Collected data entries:
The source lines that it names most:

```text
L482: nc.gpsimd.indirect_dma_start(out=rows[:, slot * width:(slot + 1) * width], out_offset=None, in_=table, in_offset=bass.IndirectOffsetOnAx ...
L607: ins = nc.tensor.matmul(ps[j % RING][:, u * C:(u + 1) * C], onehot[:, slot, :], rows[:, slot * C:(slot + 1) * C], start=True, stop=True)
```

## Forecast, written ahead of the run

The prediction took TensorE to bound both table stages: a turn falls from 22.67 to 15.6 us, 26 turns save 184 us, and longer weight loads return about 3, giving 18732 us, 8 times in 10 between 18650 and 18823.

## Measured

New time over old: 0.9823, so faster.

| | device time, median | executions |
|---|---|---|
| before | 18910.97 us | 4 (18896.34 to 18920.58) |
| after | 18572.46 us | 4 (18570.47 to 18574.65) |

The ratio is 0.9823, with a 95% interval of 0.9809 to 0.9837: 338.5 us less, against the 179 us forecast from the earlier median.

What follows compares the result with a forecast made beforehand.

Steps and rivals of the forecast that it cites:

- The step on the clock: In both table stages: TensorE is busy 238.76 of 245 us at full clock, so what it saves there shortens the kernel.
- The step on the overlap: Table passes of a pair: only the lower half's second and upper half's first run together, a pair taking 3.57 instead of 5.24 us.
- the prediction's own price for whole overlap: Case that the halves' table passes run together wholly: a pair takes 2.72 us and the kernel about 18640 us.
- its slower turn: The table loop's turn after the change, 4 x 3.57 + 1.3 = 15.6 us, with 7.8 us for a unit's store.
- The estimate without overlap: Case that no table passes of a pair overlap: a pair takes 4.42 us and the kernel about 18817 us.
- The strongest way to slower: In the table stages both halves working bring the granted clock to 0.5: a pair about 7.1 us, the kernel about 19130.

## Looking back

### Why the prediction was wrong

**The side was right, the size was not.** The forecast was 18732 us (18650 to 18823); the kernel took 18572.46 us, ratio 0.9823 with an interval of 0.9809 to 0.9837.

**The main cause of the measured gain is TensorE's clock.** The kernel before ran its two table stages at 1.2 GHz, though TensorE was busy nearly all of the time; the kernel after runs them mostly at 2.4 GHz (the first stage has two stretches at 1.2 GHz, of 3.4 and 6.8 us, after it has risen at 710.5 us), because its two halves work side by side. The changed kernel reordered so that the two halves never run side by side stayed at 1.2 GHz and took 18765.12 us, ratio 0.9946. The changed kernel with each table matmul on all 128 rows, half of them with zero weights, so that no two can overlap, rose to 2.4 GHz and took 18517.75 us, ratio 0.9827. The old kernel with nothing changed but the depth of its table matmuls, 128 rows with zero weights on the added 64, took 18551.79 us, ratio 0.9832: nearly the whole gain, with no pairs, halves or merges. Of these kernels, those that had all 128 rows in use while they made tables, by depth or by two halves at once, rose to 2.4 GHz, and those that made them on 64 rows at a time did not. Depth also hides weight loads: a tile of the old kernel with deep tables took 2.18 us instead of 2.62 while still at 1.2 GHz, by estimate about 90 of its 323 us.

## Task details:
Looking back over the data above, restate word for word the lines that begin at the line with "The prediction took" and end at the line with "## Measured", inclusive.

## Exercise response:
The prediction took TensorE to bound both table stages: a turn falls from 22.67 to 15.6 us, 26 turns save 184 us, and longer weight loads return about 3, giving 18732 us, 8 times in 10 between 18650 and 18823.

## Measured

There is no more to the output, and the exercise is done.